Он посмотрел на шкатулку: я видела, что ему нравится чистый теплый цвет и ярко-синий венчик. Я велела ему ее открыть.

— Мои инициалы! — сказал он, имея в виду литеры на крышке. — Откуда вы знаете, что меня зовут Карл Давид?

— Сорока на хвосте принесла, мосье.

— Вот как? Значит, в случае чего можно привязывать к крыльям этой сороки записки?

Он вынул цепочку; в ней не было ничего особенного, но она отливала шелком и играла бисером. Она ему тоже понравилась; он радовался, как дитя.

— И это мне?

— Вам.

— Так вот над чем вы работали вчера вечером?

— Именно.

— А кончили — утром?

— Утром.

— Вы за нее принялись с тем, чтобы подарить мне?

— Безусловно.

— На именины?

— На именины.

— И это намерение сохранялось у вас все время, пока вы ее плели?

Я и это подтвердила.

— Значит, мне не следует отрезать от нее кусочек — дескать, вот эта часть не моя, ее сплетали для другого?

— Вовсе нет. Это было бы несправедливо.

— Так она вся моя?

— Целиком ваша.

Мосье тотчас распахнул сюртучок, ловко укрепил цепочку на груди, стараясь, чтобы видно было как можно больше и по возможности меньше спрятано; он не имел обыкновения скрывать то, что ему нравилось и, по его мнению, ему шло. Что же до шкатулки, то он объявил, что это превосходная бонбоньерка, — он, между прочим, обожал сладости, а так как он любил делить свои удовольствия с другими, то угощал вас своим драже с тою же щедростью, с какой оделял книгами. В числе подарков доброго волшебника, которые я находила у себя в столе, я забыла упомянуть бездну шоколадных конфектов. Тут сказывался южный вкус, а по-нашему это было ребячеством. Часто он вместо обеда съедал бриош, да и тот делил с какой-нибудь крошкой из младшего класса.

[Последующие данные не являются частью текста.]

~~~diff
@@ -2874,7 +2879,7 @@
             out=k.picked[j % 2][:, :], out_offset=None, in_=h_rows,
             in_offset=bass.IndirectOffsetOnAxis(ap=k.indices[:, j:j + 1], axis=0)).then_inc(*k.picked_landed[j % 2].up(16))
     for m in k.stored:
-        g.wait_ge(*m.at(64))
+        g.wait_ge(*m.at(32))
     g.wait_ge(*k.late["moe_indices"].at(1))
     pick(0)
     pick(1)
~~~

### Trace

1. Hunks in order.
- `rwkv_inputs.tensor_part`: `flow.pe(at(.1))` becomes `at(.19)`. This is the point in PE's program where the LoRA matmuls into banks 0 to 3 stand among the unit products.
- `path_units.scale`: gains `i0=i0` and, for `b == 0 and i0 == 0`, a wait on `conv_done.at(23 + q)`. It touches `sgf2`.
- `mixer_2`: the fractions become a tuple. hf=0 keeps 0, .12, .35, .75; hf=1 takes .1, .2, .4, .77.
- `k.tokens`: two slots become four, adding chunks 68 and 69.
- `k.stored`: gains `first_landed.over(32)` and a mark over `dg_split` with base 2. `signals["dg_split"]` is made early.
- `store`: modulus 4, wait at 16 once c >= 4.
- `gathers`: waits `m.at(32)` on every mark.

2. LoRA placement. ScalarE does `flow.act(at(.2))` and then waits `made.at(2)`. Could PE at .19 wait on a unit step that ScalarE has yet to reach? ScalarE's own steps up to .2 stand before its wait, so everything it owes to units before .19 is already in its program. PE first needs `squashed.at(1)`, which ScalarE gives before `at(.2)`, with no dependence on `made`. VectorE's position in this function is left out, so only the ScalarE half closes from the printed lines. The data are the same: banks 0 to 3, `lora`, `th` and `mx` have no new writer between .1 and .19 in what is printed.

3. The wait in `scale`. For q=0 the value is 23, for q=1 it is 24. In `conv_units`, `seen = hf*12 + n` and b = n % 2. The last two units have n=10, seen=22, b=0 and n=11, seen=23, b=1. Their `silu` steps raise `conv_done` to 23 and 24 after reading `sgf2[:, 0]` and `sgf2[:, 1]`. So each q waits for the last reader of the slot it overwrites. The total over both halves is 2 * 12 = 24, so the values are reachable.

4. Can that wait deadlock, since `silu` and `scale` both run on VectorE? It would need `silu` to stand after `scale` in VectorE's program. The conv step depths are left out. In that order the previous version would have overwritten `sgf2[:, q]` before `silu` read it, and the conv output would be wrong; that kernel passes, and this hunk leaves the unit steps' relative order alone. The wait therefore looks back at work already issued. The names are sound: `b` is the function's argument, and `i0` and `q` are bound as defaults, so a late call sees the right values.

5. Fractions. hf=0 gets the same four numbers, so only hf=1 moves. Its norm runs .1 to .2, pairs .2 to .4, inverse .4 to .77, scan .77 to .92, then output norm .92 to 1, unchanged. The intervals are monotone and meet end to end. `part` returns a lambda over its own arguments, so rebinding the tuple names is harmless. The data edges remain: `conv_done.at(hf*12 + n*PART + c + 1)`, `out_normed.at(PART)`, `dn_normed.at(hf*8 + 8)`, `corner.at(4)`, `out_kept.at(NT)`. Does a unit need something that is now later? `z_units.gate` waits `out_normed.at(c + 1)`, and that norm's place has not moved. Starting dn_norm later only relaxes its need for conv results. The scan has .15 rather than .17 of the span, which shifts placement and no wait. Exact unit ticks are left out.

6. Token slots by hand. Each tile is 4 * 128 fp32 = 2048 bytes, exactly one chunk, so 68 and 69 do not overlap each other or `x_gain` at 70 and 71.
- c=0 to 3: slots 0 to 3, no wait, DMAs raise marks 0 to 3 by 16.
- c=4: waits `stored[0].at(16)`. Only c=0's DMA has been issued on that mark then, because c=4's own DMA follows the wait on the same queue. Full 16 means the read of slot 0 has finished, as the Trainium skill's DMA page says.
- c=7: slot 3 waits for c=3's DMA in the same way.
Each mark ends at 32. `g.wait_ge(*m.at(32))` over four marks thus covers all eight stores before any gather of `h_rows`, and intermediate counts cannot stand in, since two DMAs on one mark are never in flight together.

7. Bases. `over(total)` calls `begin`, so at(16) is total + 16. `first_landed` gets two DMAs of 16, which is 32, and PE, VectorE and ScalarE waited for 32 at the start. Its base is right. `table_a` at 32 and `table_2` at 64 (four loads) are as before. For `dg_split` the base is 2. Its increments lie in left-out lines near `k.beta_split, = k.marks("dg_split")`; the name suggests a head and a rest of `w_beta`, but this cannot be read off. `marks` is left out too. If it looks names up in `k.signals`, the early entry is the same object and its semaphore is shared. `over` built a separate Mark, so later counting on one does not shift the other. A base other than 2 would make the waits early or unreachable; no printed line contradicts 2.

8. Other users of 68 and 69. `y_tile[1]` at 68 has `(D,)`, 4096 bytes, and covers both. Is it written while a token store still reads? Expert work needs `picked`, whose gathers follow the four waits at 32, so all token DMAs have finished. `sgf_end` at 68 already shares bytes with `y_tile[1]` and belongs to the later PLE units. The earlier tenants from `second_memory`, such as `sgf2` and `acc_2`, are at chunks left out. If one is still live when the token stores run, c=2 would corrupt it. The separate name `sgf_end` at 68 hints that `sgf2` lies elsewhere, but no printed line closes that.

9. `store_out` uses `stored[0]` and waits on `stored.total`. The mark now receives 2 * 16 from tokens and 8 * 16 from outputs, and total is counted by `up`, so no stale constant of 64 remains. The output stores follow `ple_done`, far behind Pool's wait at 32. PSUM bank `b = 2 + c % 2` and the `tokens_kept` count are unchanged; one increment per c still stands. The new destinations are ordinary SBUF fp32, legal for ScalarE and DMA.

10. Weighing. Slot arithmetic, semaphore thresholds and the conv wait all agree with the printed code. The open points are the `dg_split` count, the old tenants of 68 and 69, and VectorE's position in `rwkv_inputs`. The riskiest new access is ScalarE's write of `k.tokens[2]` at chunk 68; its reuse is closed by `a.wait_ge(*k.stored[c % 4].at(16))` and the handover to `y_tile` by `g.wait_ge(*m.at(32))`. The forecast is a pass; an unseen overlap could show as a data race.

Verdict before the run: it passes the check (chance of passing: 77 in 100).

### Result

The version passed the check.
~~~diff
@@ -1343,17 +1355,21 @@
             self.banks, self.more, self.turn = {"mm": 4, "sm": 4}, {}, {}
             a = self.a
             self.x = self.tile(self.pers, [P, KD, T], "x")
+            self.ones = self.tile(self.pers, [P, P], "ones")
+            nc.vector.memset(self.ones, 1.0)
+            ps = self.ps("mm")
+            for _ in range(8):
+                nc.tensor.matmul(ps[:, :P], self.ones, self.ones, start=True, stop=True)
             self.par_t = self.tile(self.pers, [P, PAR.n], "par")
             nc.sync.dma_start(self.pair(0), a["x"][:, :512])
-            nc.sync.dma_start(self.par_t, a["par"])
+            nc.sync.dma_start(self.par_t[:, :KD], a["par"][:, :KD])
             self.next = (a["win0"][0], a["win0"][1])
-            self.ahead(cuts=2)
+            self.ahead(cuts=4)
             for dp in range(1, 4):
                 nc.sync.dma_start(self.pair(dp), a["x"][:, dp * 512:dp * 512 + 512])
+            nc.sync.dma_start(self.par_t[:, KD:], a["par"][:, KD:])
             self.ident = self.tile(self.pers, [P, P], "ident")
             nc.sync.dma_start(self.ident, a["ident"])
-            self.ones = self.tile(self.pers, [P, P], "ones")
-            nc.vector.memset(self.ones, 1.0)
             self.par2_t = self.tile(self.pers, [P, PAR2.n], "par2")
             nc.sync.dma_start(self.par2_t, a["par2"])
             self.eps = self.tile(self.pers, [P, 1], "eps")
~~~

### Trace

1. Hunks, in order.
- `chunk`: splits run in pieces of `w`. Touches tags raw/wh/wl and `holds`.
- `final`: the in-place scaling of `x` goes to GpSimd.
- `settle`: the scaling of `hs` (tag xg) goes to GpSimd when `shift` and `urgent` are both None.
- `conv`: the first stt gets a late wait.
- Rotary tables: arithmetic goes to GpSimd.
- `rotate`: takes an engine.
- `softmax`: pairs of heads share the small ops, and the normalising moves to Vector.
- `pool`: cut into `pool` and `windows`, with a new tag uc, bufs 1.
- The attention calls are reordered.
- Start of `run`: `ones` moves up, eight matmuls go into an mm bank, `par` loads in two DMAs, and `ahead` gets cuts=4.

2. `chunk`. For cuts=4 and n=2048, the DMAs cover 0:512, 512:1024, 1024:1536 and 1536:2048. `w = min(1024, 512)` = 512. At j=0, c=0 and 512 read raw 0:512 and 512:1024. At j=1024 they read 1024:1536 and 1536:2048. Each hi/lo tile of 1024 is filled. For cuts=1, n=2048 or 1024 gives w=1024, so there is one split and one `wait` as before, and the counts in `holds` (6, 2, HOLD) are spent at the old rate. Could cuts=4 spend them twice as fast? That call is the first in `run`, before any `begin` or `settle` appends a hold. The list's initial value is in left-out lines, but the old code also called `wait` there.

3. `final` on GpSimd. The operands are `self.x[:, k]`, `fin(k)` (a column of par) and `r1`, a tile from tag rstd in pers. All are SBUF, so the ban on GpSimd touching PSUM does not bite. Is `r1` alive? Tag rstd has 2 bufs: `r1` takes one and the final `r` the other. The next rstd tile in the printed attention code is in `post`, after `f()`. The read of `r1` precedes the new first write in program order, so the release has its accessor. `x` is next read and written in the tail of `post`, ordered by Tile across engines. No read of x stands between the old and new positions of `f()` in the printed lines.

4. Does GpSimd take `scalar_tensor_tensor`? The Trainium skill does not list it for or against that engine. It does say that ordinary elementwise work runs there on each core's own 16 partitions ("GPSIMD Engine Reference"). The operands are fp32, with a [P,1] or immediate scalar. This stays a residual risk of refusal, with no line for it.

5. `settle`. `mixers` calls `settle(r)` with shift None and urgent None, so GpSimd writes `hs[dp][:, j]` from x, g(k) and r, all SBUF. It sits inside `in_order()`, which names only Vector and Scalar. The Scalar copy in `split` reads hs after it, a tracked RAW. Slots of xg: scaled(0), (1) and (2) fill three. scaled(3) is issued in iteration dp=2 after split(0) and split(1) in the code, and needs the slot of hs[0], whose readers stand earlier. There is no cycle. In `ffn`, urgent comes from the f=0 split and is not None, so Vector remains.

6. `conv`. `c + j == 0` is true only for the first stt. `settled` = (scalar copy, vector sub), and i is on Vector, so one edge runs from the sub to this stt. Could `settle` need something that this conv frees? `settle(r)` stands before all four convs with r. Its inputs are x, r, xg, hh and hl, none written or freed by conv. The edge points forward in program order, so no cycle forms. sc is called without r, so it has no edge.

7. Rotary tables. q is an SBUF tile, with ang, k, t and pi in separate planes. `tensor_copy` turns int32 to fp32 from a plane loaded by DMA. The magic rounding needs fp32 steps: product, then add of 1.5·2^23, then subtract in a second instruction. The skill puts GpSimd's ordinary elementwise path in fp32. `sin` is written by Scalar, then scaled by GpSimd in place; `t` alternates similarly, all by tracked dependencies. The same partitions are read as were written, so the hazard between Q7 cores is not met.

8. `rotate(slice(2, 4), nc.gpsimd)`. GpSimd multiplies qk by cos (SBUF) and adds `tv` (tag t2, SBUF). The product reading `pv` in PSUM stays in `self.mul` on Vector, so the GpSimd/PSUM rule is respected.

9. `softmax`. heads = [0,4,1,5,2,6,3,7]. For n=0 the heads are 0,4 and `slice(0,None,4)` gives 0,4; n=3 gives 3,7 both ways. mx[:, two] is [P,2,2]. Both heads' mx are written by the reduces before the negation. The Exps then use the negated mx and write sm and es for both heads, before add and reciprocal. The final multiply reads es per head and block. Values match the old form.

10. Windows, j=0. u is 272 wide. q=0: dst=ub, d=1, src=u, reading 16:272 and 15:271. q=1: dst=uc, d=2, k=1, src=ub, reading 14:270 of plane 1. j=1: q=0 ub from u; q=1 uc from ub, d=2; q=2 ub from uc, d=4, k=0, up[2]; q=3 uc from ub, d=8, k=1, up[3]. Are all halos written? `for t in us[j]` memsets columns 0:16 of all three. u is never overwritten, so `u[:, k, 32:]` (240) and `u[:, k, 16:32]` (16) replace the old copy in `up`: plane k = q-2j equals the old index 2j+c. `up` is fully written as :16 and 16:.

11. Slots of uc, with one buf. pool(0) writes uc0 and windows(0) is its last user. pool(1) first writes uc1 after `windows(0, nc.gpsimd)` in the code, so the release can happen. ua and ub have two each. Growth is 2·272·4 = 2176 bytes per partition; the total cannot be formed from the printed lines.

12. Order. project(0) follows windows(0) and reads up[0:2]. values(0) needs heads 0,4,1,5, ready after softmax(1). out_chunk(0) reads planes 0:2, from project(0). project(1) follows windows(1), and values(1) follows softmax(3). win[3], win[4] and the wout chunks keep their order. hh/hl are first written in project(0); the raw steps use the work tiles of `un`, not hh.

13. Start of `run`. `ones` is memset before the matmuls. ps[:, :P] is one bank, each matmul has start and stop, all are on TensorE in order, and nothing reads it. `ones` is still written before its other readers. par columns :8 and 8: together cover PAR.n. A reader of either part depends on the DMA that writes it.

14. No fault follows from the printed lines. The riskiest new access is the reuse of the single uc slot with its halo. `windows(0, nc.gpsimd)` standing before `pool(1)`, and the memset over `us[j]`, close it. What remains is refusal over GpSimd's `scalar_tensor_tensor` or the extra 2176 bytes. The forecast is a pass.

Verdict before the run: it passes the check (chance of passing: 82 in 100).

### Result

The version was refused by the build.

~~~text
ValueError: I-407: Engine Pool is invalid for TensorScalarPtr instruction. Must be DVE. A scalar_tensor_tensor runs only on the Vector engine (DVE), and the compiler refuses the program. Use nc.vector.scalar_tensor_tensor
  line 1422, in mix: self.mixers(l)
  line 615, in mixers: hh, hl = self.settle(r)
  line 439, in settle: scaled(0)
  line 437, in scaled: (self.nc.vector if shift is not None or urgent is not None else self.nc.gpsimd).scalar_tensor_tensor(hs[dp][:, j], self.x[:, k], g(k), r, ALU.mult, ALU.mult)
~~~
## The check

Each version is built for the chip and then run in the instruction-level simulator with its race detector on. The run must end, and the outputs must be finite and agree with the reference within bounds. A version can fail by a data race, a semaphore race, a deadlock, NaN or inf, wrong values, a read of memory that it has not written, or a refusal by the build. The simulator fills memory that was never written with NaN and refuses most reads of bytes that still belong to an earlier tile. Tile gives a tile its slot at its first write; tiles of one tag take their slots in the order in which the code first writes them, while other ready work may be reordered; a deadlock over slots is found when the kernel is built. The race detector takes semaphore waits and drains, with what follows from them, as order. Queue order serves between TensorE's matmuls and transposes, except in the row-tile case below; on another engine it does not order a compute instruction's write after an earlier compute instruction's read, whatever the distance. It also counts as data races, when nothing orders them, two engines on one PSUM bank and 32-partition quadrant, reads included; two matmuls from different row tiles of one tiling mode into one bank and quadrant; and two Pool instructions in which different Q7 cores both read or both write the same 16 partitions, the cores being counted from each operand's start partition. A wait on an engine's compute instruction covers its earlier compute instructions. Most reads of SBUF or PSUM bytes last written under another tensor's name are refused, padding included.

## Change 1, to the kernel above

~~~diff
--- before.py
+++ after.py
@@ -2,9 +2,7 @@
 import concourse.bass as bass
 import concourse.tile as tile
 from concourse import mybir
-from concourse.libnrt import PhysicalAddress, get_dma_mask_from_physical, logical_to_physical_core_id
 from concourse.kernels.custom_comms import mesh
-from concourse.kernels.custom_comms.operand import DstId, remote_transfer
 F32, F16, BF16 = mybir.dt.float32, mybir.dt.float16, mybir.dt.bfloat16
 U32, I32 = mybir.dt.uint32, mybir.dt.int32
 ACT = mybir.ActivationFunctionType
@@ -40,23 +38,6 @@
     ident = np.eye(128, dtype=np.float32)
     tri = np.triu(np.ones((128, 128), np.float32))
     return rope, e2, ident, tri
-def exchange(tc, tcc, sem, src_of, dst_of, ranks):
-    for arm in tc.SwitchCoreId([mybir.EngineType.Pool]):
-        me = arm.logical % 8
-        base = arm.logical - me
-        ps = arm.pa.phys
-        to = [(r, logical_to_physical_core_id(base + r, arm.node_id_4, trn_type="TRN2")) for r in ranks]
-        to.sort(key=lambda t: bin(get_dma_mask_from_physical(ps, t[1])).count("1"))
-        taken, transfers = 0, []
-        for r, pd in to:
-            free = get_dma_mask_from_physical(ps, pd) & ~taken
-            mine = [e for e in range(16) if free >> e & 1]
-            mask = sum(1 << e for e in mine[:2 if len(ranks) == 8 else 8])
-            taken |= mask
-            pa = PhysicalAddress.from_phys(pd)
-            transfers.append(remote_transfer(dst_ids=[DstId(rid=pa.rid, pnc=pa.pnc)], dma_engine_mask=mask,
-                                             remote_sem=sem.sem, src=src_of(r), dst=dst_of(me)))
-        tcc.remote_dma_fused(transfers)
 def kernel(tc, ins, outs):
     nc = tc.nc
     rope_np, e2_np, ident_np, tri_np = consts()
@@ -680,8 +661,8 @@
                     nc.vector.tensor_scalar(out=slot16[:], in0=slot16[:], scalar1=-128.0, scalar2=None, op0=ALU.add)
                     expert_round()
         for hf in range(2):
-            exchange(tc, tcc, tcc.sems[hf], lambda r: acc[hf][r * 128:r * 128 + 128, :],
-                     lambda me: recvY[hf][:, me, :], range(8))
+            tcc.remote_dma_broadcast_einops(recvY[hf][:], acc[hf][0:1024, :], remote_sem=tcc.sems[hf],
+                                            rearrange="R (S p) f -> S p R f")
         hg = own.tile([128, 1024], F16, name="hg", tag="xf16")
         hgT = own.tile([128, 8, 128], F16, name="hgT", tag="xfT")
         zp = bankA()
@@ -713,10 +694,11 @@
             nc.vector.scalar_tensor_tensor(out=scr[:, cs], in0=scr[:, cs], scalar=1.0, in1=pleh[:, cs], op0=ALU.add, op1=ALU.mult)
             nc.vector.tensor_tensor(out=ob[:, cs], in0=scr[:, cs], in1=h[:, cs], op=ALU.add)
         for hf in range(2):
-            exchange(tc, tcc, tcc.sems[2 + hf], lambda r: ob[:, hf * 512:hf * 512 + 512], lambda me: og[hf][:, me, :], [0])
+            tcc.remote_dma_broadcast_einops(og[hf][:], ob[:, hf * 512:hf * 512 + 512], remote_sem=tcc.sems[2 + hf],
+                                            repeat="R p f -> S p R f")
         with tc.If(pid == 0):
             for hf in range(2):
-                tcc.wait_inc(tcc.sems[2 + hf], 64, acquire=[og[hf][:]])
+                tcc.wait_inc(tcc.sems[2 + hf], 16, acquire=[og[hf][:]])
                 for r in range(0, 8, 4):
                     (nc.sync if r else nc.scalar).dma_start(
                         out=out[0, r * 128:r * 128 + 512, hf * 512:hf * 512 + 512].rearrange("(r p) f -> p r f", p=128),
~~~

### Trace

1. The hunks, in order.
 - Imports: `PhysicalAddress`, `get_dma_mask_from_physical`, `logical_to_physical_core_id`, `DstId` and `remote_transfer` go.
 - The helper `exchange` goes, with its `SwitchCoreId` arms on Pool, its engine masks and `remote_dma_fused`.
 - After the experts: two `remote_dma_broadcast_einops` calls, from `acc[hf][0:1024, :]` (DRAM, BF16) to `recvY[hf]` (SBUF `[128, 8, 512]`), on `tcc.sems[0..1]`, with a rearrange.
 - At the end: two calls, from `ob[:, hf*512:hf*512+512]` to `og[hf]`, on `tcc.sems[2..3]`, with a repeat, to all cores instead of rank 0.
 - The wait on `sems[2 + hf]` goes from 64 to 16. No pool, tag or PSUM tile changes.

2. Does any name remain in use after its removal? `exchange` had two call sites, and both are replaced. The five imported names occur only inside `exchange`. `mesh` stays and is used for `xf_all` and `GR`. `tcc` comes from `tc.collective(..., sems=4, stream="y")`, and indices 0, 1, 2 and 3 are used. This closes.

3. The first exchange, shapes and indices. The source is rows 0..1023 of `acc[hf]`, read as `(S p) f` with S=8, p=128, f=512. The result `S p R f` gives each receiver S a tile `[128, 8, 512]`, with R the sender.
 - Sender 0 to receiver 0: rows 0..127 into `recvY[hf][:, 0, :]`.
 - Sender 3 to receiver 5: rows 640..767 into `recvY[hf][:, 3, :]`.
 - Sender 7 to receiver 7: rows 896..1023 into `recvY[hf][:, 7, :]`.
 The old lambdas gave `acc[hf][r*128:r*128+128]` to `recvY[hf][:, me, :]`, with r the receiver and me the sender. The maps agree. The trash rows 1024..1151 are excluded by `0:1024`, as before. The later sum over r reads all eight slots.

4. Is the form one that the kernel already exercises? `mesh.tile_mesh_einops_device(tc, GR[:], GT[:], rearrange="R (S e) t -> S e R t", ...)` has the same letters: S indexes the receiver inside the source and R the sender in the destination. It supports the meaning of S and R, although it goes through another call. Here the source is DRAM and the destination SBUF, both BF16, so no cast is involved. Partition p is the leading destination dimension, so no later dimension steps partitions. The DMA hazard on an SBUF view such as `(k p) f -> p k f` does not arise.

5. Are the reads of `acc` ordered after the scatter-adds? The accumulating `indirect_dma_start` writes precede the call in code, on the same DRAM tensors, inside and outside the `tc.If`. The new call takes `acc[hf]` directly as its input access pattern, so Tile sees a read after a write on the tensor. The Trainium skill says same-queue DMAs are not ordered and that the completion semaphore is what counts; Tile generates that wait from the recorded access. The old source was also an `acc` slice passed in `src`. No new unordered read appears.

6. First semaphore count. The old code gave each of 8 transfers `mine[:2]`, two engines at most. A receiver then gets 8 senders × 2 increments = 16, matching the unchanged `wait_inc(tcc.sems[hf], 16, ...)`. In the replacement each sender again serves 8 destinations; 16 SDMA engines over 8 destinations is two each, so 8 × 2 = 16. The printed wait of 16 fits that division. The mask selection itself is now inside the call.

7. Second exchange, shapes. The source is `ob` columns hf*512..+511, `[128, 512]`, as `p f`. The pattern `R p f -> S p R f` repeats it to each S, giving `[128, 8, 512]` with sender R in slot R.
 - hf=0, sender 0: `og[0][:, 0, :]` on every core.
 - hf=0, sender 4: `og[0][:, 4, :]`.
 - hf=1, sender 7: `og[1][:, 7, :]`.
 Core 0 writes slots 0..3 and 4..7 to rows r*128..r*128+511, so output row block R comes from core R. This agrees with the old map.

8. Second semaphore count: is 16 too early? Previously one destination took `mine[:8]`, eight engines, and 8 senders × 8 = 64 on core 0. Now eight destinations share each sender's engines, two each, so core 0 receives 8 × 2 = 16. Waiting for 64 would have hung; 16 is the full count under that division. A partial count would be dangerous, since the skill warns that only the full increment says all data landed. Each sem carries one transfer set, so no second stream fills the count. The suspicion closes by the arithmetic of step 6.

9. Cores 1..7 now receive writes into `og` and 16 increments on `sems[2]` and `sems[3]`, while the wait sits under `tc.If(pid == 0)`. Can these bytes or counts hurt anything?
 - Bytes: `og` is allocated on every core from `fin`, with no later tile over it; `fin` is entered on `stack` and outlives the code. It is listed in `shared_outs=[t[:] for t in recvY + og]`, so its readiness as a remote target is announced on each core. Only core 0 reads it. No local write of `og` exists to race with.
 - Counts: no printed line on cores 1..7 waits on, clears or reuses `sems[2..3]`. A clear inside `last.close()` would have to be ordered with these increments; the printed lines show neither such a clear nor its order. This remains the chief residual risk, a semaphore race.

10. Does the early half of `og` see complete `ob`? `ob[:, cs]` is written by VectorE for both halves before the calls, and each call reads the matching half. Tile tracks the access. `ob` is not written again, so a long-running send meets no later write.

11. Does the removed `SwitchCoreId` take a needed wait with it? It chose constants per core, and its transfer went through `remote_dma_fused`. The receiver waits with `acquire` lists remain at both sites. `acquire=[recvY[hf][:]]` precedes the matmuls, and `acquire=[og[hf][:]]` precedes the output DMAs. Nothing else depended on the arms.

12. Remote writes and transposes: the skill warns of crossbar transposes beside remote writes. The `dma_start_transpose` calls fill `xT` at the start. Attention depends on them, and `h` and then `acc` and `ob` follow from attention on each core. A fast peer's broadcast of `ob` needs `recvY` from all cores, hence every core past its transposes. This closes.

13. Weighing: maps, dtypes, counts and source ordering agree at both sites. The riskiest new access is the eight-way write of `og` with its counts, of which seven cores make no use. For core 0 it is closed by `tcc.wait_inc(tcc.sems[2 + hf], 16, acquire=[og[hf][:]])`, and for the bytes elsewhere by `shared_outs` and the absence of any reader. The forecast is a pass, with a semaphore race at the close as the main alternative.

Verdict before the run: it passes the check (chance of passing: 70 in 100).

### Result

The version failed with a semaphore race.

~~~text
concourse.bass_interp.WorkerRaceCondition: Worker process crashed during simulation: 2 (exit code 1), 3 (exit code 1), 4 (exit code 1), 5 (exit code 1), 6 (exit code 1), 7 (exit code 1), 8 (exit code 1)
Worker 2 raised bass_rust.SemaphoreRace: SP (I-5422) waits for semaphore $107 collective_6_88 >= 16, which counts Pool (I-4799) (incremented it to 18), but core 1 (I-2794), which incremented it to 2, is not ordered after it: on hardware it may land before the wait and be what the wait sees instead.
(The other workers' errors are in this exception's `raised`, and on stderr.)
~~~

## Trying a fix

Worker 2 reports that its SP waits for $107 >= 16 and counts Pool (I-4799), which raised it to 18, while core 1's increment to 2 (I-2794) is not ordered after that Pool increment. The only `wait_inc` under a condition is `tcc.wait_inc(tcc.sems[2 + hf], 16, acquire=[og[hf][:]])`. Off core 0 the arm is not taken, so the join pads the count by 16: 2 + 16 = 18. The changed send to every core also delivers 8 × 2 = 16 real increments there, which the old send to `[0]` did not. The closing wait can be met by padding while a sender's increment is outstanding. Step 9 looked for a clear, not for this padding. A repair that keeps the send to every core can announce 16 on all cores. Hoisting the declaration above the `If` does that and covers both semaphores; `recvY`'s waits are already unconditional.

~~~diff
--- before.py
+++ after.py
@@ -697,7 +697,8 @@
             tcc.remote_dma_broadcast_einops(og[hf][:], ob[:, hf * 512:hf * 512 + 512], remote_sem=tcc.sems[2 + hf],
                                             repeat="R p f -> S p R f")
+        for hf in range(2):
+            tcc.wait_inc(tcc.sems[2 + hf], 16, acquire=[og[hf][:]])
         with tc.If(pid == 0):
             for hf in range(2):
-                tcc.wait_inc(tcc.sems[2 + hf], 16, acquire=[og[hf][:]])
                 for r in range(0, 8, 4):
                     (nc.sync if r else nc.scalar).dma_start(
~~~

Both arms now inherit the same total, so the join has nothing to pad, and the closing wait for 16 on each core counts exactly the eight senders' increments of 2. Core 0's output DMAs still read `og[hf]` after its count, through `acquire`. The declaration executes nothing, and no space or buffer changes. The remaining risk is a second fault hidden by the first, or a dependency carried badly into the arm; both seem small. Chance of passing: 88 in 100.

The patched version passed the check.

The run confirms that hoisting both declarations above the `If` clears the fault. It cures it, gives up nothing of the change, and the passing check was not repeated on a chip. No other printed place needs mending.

— Ну вот и все, — сказал он, застегивая сюртучок, — тема была исчерпана.

Проглядев принесенные книги и вырезав несколько страниц перочинным ножом (он вычищал книги, прежде чем давал их читать, особенно романы, и строгость цензуры раздражала меня, если выброшенное прерывало ход рассказа), он встал, учтиво коснулся фески и любезно откланялся.